*** Available records Section Begins ***
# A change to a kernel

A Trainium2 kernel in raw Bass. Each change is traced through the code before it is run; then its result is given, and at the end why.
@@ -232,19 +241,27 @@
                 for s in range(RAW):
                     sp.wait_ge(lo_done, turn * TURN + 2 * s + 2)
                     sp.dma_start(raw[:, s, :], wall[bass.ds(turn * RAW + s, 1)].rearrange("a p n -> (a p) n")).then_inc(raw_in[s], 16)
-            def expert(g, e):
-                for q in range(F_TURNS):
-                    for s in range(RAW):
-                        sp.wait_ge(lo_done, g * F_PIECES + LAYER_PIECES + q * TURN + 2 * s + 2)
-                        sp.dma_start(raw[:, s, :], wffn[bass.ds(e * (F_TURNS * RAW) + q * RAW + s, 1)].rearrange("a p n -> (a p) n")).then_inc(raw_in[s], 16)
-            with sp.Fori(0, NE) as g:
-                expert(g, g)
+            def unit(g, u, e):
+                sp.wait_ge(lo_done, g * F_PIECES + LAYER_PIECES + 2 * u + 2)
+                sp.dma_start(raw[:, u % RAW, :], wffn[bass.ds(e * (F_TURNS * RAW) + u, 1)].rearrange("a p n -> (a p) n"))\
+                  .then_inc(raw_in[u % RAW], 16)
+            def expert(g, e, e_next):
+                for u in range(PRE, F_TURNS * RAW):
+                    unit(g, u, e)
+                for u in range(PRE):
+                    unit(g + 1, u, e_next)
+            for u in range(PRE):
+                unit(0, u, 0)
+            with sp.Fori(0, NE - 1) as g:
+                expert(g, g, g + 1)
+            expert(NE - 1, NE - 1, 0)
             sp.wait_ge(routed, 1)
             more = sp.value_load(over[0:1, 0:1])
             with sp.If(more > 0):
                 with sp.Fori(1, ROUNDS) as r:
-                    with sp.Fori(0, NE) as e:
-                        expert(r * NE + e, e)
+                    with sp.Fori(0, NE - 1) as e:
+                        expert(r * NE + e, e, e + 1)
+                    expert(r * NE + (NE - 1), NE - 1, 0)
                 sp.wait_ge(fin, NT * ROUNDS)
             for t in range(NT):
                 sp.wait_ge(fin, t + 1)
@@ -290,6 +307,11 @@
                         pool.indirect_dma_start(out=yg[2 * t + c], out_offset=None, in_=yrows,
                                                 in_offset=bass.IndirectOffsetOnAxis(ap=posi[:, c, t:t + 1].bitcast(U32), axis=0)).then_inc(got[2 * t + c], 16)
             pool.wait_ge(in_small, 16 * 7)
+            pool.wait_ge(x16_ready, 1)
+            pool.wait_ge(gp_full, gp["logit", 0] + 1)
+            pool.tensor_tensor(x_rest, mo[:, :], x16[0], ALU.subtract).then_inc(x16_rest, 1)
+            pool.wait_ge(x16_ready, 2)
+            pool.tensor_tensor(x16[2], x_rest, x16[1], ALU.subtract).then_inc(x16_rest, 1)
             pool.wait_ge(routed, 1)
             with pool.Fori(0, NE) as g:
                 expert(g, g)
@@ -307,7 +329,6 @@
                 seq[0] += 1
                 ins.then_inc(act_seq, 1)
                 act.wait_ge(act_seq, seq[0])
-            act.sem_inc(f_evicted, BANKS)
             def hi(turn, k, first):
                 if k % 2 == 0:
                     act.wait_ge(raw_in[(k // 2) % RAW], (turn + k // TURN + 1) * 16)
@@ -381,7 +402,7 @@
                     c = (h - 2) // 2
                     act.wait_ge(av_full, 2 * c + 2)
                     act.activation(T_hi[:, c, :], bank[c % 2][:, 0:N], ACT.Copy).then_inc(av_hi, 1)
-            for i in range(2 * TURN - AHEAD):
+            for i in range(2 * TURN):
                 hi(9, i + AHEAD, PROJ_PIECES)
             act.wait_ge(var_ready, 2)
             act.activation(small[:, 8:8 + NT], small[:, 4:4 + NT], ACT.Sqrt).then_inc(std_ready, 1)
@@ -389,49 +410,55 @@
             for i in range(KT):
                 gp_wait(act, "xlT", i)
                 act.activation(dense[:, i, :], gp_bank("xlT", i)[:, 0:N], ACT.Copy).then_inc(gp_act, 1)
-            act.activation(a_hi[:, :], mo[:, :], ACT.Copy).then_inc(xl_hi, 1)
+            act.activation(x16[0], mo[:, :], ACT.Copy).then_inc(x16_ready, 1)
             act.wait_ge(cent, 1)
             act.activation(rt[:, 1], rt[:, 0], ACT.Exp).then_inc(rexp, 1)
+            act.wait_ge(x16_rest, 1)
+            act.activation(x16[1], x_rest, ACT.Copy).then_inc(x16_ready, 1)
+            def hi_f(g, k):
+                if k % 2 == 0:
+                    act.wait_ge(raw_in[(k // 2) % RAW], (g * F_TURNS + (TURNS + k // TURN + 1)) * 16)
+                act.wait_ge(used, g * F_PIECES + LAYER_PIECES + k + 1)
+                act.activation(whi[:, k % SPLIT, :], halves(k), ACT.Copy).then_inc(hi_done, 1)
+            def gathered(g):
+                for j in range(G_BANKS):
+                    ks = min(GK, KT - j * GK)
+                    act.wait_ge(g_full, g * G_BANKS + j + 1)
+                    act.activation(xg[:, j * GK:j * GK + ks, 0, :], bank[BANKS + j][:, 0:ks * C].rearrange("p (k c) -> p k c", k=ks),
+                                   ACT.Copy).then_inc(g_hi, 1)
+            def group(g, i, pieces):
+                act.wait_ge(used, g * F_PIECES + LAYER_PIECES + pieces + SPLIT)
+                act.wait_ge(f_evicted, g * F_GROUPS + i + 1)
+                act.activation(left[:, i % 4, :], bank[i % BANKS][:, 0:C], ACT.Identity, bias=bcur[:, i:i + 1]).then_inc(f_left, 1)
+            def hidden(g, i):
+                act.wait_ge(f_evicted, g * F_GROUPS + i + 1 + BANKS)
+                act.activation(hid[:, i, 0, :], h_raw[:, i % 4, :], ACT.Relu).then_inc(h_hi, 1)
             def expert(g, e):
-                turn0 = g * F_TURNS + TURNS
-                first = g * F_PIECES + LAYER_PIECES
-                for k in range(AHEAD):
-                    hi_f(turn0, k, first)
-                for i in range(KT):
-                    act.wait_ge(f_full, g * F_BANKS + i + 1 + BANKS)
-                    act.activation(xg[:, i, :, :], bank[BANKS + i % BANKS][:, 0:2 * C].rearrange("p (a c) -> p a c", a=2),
*** Available records Section Ends ***
**Problem to solve:**
Scan the listing for the string "change". Copy each line that has it.

**Completed exercise:**
# A change to a kernel
A Trainium2 kernel in raw Bass. Each change is traced through the code before it is run; then its result is given, and at the end why.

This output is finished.